Les Calédoniens ont marché pour le climat

Comme partout dans le monde, des marcheurs ont défilé pour le climat dans les rues de Nouméa le samedi 8 décembre. Près de 70 personnes ont répondu à l’appel.

Il y a urgence pour le climat. C’est plus précisément une course contre les émissions de gaz à effet de serre qui est engagée afin de limiter le réchauffement climatique. Pour l’année 2018, la bataille semble bien avoir été perdue. Selon le bilan annuel du global carbon project, les émissions de CO2 ont augmenté de 2,7 % en 2018. La France, pays de l’Accord de Paris, n’a pas nécessairement de leçon à donner puisque les émissions y ont augmenté de près de 2 %. La COP24 et son demi-échec montre que l’on s’écarte de la trajectoire permettant de limiter le réchauffement climatique.

Si la Nouvelle-Calédonie n’est pas directement concernée par les accords internationaux sur le climat, elle contribue à son échelle de manière très importante au réchauffement climatique. Les usines métallurgiques sont la première cause d’émission de gaz à effet de serre.

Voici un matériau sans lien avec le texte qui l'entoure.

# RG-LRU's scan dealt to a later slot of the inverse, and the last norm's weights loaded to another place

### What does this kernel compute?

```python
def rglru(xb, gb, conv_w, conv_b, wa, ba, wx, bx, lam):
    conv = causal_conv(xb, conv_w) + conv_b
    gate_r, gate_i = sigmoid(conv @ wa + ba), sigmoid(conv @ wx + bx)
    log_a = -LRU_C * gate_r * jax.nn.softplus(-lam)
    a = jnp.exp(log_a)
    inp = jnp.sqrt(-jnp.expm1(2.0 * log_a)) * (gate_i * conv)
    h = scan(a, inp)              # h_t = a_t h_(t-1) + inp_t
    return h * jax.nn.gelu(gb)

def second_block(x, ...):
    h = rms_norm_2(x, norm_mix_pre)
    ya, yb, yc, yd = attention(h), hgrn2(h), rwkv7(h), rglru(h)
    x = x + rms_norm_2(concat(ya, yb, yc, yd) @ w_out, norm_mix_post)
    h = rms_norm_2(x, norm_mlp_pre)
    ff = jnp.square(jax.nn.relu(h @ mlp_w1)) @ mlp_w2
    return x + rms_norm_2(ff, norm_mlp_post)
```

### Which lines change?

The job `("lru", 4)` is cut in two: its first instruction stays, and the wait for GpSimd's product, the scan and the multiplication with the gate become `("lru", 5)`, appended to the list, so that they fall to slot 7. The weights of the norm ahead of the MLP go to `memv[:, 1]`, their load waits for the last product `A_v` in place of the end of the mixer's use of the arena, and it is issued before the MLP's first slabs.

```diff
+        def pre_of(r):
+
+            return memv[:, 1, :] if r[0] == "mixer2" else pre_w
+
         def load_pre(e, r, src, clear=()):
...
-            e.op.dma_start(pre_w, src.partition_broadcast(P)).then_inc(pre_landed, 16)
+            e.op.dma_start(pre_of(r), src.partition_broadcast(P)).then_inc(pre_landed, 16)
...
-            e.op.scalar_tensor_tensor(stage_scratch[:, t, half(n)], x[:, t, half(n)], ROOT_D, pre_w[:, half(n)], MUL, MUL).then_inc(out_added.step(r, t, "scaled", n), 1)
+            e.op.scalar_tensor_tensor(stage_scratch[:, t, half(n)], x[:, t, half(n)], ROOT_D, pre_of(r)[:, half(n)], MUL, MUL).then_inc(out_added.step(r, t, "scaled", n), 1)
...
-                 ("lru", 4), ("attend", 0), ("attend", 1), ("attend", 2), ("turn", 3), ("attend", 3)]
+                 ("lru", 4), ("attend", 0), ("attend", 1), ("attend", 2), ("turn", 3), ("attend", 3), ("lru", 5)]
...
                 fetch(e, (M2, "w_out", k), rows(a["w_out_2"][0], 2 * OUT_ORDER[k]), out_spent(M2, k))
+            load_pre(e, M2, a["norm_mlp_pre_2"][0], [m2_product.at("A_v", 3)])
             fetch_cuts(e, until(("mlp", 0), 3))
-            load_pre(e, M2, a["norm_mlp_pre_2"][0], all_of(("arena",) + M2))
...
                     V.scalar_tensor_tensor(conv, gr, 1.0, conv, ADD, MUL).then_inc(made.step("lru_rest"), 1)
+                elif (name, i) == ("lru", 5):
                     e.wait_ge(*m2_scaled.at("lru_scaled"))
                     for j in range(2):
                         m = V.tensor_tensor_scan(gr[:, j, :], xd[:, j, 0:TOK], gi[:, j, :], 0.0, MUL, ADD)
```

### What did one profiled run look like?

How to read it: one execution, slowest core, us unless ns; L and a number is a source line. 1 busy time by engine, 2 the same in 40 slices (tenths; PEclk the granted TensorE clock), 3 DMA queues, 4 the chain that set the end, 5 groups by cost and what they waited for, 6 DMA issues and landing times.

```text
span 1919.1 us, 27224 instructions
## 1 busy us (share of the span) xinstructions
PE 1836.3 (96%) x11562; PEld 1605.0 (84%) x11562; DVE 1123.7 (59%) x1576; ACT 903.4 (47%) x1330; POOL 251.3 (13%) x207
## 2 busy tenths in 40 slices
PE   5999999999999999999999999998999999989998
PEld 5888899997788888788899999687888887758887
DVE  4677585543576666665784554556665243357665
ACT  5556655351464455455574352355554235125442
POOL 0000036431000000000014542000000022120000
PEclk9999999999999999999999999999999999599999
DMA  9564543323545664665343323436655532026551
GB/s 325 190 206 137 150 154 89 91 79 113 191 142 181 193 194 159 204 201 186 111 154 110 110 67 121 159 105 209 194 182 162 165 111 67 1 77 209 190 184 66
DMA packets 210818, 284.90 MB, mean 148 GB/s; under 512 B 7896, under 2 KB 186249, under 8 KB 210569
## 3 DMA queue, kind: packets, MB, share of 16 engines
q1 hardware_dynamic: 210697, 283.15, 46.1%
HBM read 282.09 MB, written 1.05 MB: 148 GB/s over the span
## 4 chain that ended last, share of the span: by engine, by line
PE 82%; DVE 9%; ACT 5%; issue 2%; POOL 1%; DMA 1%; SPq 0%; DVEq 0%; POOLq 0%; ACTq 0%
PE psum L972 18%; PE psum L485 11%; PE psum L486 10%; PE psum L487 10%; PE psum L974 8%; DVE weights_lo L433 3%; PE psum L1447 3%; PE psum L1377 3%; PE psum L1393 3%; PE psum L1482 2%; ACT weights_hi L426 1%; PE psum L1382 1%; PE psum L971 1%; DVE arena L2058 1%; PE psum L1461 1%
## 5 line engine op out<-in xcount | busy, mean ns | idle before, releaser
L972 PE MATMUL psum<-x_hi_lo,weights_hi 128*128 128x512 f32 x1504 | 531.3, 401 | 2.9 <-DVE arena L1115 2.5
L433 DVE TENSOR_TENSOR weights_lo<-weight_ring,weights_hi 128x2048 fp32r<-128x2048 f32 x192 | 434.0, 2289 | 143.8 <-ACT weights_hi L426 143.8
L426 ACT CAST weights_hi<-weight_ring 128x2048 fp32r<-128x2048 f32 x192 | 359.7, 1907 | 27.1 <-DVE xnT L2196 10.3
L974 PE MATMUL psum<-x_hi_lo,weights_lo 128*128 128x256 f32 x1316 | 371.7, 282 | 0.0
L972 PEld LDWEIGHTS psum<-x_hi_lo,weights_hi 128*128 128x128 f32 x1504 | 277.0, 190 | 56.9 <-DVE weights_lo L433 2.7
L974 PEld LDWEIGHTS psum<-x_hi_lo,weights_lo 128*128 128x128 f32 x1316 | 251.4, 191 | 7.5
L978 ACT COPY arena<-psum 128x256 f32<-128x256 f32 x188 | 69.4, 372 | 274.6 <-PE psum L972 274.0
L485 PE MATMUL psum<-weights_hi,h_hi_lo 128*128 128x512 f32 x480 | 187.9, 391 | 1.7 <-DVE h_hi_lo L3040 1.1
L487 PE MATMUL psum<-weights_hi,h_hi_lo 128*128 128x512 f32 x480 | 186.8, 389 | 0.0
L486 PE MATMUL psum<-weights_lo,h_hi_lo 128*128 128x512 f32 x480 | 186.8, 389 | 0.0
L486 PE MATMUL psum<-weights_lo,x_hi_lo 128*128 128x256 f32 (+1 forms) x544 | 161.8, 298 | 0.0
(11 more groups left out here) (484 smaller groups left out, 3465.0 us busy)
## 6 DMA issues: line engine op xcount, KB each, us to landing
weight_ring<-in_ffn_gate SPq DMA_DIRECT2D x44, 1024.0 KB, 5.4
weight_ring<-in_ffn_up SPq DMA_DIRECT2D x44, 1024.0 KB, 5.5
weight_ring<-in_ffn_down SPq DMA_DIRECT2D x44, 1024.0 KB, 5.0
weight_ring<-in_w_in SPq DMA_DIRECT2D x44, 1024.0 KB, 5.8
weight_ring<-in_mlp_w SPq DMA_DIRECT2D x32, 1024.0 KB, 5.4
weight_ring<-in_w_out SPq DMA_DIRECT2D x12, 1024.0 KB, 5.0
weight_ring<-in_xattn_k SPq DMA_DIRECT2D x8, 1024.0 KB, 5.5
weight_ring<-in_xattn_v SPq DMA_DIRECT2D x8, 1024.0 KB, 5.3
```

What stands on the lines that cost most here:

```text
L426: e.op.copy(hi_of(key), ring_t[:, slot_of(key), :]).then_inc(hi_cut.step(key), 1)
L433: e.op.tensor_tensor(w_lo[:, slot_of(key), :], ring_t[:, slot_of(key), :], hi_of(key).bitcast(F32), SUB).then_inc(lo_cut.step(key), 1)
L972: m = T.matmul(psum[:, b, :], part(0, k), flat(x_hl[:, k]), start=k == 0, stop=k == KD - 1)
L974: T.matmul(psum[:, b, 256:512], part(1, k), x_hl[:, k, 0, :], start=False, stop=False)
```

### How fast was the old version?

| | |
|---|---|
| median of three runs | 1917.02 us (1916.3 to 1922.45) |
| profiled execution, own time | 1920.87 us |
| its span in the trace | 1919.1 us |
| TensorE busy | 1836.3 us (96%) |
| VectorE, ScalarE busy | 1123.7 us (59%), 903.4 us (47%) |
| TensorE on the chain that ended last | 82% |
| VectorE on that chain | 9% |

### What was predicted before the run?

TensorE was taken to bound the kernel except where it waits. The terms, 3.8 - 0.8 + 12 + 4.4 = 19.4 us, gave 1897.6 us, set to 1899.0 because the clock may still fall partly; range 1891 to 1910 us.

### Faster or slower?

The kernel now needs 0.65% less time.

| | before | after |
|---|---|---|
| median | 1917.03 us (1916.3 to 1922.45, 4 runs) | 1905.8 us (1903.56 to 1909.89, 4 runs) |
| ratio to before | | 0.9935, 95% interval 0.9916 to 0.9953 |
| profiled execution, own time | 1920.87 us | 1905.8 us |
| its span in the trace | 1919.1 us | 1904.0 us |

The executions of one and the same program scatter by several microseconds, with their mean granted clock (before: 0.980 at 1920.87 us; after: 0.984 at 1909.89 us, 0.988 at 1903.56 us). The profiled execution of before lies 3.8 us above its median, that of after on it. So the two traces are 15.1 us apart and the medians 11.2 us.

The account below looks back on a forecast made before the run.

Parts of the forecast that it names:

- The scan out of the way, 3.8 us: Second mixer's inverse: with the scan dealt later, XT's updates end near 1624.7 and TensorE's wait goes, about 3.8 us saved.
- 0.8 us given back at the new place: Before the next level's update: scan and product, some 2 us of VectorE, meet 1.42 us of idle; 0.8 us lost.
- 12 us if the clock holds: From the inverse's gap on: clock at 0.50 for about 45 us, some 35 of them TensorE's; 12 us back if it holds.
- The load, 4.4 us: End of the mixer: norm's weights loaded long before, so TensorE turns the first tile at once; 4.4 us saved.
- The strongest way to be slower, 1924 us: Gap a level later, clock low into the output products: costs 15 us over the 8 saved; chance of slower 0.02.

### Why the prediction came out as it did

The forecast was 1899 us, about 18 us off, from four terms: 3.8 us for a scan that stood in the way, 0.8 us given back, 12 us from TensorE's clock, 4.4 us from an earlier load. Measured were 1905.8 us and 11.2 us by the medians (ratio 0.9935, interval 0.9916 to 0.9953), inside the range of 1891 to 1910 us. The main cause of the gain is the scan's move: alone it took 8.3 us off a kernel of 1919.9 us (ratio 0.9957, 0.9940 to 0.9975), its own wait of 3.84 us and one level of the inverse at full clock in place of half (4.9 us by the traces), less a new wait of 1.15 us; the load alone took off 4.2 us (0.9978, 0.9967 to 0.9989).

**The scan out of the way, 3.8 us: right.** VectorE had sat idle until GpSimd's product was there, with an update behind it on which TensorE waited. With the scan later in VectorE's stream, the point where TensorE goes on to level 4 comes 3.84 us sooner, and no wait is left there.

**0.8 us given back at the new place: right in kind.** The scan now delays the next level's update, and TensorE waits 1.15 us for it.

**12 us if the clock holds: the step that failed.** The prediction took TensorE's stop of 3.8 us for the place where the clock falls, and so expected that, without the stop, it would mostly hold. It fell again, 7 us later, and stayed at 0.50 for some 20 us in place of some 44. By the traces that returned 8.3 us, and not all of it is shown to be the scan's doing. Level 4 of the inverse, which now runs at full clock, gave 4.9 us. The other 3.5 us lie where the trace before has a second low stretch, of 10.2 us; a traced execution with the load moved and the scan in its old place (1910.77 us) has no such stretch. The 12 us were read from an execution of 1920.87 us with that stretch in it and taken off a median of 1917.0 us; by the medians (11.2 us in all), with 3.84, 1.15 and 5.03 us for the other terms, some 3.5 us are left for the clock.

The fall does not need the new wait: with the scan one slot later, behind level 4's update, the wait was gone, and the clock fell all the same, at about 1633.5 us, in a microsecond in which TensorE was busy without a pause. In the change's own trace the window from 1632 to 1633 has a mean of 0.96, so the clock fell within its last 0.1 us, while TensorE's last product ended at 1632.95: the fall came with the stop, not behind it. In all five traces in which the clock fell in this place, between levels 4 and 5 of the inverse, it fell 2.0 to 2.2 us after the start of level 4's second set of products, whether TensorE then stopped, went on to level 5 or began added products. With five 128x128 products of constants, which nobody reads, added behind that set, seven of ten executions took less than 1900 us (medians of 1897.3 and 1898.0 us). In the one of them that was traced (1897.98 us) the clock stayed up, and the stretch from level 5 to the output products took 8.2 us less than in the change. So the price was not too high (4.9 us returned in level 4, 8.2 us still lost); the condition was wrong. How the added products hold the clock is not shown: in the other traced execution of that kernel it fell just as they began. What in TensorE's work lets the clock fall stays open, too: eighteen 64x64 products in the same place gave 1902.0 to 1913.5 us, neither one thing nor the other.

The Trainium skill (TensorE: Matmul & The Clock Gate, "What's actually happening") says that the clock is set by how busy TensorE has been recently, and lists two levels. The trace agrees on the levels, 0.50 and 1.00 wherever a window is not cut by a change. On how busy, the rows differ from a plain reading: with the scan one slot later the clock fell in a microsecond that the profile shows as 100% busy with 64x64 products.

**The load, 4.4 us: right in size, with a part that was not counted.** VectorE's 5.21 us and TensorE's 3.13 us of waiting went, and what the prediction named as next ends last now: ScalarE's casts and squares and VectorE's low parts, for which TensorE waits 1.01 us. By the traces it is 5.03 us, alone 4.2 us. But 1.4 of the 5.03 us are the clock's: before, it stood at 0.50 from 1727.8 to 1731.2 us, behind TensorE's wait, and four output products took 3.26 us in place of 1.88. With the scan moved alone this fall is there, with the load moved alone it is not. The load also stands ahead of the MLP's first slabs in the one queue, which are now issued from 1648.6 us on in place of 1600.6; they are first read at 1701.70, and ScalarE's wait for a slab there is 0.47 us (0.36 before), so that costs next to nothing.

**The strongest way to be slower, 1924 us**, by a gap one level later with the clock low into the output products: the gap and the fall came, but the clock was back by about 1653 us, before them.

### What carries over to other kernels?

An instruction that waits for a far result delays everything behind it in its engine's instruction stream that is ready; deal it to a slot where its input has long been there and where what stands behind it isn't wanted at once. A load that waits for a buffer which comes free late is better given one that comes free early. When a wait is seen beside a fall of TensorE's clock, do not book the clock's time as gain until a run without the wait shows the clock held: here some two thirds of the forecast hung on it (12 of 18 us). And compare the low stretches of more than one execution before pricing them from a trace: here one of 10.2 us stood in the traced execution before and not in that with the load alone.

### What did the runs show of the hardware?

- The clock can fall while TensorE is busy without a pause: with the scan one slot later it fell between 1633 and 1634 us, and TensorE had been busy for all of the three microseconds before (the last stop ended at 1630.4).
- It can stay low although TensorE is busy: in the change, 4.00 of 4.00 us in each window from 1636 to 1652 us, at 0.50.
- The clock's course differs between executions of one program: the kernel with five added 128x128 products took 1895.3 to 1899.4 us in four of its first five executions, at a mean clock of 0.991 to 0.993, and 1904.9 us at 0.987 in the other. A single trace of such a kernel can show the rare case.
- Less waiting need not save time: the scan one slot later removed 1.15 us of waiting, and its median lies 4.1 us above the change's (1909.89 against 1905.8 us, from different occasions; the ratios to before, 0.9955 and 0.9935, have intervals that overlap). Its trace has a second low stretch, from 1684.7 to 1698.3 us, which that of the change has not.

Et le projet de centrale à gaz, prévue en remplacement de la centrale au fuel de Doniambo ne réglera pas tous les problèmes. Si le gaz produit moins de gaz à effet de serre, il en produit tout de même sans compter que la centrale pourrait être un peu surdimensionnée. Outre les grandes problématiques mondiales, les près de 70 calédoniens qui ont participé à cette marche nationale, le samedi 8 décembre, ont souhaité aborder la question du climat sous un angle local. Ils ont ainsi établi un cahier d’une quinzaine de revendications qui devrait prochainement être envoyé aux institutions. Ces revendications ne se limitent pas à la production électrique et couvrent l’ensemble des problématiques environnementales qui concernent la Nouvelle-Calédonie et elles sont nombreuses.

Politique environnementale embryonnaire

Il est notamment question des transports et en particulier des véhicules individuels et des transports en commun. Sur le territoire, le nombre important de véhicule et le faible développement des transports en commun génère une pollution importante qui n’est pas sans conséquences directes sur la santé des Calédoniens et en particulier des plus fragiles comme a pu le montrer une étude épidémiologique réalisée sur Nouméa en 2016. De manière générale, il n’existe aucune fiscalité verte afin d’orienter la consommation des Calédoniens. Le gouvernement envisage la création d’étiquettes affichant la performance énergétique des équipements. Si cette mesure n’est pas fiscale à proprement parler, elle représente un embryon de politique environnementale, au-delà du schéma pour la transition énergétique.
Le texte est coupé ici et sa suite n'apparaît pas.